Homelessness in the UK is an issue that has been left without enough attention or time being devoted to significantly combat it, which is why on February 14th a homeless man who was seen frequently at the tube entrance of Westminster, died near the Houses of Parliament. This is not the first time that a homeless person has died, sleeping out in the cold overnight and I wish I could say that this death would be the last for those who are homeless. However, the facts remain that the lack of action taken by the government has contributed to a sharp rise in the number of homeless sleepers in the UK.
Official figures show that homelessness has increased over the last seven years consecutively with around 4,751 people who had slept outside overnight in 2017, according to a report outlined in the Guardian.
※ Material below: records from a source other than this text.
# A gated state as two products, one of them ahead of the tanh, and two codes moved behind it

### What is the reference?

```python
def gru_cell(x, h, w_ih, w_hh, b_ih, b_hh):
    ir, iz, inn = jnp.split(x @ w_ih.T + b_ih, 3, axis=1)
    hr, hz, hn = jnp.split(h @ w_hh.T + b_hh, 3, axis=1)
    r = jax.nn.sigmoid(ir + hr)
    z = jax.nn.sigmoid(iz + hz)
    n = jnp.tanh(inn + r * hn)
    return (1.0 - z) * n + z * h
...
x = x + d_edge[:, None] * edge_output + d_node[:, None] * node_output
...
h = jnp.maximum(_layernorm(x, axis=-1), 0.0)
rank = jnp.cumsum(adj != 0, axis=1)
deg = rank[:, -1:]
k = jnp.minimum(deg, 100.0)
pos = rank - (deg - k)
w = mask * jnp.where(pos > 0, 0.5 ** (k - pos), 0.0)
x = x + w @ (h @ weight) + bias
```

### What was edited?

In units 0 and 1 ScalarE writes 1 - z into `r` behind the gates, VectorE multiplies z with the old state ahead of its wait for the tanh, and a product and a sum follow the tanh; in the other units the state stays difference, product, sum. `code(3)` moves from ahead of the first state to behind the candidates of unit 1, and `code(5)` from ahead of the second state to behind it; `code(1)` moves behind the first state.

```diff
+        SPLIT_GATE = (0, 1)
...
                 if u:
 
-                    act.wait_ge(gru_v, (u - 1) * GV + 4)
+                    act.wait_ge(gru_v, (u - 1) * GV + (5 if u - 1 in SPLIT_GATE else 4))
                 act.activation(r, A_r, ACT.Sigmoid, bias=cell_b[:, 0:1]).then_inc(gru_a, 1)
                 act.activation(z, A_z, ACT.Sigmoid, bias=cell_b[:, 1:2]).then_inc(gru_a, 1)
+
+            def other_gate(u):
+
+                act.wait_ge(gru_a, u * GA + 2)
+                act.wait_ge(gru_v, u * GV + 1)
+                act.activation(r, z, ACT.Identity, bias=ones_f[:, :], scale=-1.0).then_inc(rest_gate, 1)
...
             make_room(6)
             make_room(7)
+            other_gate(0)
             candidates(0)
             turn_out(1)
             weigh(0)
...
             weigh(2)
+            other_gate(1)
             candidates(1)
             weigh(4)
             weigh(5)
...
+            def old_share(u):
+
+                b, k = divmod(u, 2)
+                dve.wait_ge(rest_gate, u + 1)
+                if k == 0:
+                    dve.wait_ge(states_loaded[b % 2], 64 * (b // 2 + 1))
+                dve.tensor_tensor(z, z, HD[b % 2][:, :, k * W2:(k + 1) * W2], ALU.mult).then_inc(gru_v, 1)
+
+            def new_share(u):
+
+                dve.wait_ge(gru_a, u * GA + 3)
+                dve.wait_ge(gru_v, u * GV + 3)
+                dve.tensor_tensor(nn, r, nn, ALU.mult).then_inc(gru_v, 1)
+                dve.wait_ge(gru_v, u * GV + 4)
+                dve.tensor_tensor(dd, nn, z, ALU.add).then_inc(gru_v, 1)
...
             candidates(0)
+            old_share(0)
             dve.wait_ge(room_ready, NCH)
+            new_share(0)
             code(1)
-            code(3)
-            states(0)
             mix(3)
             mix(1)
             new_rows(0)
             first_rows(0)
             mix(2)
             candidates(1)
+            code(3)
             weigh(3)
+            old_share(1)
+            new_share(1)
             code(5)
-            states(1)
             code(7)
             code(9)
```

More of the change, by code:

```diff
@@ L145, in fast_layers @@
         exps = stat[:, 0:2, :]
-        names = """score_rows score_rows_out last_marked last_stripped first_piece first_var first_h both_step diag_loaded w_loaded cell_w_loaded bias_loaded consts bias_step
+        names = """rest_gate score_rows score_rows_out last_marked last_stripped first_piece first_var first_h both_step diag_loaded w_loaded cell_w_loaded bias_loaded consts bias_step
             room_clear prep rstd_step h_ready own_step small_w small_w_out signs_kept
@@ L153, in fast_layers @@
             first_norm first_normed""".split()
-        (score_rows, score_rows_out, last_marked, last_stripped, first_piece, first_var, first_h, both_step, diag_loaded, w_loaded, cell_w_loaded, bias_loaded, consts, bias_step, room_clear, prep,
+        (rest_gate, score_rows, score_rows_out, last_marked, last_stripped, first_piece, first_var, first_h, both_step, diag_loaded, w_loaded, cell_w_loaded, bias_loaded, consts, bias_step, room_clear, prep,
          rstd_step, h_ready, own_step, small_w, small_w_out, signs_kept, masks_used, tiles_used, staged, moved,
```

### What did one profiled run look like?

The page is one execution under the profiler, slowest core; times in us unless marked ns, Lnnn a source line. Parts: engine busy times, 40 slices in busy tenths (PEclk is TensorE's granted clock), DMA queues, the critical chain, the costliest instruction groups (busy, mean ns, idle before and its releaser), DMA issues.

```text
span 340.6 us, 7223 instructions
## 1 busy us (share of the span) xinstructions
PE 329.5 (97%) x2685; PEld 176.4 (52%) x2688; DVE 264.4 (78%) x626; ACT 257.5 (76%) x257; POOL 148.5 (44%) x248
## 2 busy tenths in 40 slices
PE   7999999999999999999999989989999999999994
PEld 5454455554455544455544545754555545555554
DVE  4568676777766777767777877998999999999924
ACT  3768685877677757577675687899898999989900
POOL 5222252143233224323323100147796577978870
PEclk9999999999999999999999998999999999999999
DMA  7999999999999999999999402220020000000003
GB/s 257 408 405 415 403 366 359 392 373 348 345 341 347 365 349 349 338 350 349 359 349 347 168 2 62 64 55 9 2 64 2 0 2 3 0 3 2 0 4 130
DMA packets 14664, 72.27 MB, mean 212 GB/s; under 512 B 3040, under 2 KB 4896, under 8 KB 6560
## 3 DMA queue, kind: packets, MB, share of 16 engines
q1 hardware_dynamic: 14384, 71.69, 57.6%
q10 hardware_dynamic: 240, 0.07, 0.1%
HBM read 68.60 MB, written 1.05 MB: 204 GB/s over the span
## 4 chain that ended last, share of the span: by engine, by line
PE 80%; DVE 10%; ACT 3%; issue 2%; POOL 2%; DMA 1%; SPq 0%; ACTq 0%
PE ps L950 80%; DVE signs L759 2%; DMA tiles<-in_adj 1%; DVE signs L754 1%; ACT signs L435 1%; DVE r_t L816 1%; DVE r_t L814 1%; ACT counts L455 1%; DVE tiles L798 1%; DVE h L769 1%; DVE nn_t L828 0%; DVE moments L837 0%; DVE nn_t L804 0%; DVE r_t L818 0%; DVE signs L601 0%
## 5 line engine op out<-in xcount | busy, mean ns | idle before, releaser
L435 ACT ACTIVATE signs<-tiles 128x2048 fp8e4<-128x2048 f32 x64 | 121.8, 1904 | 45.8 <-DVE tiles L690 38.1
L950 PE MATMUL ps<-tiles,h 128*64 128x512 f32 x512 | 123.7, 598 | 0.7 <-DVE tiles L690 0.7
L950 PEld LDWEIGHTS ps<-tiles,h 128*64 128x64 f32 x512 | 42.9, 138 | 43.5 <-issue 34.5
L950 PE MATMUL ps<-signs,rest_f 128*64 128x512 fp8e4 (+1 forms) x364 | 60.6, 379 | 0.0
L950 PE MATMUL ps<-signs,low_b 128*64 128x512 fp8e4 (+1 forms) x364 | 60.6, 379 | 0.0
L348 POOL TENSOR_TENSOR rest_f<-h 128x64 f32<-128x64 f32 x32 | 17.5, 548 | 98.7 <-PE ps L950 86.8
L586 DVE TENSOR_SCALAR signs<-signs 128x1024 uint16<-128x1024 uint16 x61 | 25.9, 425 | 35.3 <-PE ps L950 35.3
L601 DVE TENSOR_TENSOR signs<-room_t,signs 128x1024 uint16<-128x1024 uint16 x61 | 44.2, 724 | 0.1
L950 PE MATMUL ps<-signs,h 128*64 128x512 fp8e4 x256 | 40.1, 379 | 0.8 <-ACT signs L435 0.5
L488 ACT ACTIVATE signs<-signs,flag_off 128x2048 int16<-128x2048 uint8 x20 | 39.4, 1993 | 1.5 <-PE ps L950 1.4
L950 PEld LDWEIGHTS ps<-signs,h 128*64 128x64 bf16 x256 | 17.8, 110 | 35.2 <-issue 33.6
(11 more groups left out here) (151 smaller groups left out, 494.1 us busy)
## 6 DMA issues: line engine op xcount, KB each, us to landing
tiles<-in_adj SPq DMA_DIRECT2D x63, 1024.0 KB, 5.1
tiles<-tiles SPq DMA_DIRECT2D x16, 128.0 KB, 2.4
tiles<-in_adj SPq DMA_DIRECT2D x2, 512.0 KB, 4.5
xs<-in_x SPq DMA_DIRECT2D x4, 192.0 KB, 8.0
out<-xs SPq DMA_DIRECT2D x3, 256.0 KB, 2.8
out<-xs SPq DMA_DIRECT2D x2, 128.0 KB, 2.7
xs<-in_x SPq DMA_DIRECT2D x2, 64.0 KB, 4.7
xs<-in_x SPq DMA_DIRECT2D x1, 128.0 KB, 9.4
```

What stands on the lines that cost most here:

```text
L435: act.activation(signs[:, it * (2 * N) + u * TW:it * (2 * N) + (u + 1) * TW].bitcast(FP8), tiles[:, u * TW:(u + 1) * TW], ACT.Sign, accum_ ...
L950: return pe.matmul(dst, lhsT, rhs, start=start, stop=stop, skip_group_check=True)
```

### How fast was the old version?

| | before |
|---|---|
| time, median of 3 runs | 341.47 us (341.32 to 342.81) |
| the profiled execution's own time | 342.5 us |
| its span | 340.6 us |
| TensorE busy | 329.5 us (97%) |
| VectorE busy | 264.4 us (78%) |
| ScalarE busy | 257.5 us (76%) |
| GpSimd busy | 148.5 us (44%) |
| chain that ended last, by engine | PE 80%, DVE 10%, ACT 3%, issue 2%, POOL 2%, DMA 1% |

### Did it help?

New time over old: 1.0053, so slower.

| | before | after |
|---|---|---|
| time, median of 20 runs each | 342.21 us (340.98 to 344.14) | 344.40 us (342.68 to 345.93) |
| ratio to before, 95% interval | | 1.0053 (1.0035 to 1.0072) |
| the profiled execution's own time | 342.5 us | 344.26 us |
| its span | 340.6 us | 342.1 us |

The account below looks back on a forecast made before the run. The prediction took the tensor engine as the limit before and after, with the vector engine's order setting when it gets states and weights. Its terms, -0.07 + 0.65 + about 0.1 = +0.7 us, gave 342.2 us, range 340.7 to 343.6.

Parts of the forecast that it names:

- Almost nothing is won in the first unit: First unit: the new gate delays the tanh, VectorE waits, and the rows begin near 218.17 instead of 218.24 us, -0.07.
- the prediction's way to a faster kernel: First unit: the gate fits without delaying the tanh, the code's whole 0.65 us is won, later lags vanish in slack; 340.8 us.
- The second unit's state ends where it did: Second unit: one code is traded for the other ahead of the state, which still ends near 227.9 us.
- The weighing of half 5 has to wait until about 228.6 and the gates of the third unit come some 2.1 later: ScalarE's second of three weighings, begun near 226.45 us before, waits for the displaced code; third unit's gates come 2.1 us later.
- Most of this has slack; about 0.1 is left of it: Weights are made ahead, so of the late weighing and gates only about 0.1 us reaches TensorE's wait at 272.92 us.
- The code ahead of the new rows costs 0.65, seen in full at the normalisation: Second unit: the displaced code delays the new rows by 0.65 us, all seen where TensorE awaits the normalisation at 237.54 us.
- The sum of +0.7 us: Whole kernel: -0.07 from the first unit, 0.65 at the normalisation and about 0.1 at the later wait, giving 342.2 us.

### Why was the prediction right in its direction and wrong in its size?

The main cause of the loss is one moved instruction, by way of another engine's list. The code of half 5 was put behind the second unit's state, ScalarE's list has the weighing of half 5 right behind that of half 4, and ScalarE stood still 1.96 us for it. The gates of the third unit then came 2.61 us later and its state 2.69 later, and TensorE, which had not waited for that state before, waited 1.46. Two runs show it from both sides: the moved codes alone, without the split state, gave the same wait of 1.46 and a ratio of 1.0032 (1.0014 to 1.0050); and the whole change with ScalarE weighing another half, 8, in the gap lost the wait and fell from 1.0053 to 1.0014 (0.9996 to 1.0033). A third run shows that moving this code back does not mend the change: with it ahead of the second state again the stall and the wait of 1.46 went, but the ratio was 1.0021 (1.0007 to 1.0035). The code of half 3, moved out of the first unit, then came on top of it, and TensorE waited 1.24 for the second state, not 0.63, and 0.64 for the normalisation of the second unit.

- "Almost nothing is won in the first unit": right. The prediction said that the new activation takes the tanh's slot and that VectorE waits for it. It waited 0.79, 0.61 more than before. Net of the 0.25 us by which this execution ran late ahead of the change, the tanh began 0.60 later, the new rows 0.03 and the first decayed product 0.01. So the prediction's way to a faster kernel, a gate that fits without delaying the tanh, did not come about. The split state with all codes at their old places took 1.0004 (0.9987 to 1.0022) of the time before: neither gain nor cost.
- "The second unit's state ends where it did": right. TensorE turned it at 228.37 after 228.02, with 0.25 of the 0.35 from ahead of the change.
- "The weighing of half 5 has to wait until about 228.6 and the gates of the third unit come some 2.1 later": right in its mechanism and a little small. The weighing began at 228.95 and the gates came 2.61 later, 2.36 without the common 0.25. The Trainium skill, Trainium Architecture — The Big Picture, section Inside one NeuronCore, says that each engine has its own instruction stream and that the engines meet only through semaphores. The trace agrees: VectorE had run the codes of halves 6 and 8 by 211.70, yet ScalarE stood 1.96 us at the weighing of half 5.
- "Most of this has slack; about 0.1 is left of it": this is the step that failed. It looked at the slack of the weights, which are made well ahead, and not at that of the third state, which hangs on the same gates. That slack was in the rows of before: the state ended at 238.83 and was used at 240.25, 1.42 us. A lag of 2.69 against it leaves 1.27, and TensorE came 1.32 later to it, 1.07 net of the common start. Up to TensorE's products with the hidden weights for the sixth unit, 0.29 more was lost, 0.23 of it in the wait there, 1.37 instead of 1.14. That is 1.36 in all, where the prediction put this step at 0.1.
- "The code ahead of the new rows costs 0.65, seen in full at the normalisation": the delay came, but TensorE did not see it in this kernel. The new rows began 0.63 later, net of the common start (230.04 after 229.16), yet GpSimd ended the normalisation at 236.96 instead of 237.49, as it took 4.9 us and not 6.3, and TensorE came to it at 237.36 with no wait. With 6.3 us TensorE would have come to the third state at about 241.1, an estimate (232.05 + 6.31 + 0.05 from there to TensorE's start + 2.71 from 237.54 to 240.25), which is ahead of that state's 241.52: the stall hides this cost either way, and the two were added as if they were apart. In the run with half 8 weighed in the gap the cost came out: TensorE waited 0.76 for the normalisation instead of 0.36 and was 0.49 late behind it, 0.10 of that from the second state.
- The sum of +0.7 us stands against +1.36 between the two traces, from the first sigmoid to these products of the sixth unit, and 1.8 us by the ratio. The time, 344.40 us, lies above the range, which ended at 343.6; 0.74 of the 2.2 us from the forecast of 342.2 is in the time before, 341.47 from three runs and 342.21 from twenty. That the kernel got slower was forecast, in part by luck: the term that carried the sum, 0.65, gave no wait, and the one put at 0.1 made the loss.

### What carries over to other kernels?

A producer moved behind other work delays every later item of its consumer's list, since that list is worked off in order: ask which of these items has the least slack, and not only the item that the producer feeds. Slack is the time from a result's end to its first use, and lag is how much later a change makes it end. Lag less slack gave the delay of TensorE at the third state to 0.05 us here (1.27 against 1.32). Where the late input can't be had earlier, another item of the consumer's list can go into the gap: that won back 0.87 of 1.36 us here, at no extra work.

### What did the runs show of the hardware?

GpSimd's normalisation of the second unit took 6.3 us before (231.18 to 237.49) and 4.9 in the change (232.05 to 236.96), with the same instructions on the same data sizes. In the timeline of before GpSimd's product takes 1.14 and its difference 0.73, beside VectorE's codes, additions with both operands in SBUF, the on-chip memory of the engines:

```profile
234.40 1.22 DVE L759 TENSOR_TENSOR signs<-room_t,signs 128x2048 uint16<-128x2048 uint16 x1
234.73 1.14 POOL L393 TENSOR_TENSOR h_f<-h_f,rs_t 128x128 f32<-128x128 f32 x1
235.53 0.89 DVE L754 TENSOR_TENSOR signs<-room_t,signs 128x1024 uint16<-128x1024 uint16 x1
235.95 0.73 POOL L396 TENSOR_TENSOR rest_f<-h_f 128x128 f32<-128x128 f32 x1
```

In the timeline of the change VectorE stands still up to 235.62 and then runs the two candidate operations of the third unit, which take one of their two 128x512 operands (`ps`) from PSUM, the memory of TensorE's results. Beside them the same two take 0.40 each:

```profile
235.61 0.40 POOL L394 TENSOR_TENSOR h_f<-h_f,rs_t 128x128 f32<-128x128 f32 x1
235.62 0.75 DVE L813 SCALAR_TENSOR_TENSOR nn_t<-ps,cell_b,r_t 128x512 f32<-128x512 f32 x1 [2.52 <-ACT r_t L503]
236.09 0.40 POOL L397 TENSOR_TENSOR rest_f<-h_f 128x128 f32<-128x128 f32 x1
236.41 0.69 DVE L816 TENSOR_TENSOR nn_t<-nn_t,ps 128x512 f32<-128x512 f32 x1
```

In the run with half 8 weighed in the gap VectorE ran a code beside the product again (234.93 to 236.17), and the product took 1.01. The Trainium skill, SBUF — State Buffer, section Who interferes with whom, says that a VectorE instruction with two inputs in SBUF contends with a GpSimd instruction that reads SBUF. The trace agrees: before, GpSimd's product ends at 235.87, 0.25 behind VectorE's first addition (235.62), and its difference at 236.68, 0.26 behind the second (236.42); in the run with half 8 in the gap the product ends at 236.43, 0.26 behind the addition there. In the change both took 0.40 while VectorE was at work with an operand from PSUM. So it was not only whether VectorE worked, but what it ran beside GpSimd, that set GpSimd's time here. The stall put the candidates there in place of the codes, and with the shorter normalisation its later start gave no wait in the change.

This is a worrying figure and one that is enough to show that action needs to be taken now to provide more affordable housing options, initiatives and shelters for those who are homeless.
As I walk the streets of Glasgow city, I have often passed those who are sleeping rough on the street or in a corner road and it really pains me to see their plight. As they look upon me lost and often too cold to move, I almost feel the shame of the fact that we live in a country which could do so much more to prevent those who are left without a home. These people are not just a statistic, they could be a grandfather, someone’s son, a wife or daughter. They may have once lived a life that was comfortable and circumstances may have propelled them into becoming homeless. We never really know the real story behind what a homeless person went through to get to where they are, but it is about time that we find out so that we can pave the way for change.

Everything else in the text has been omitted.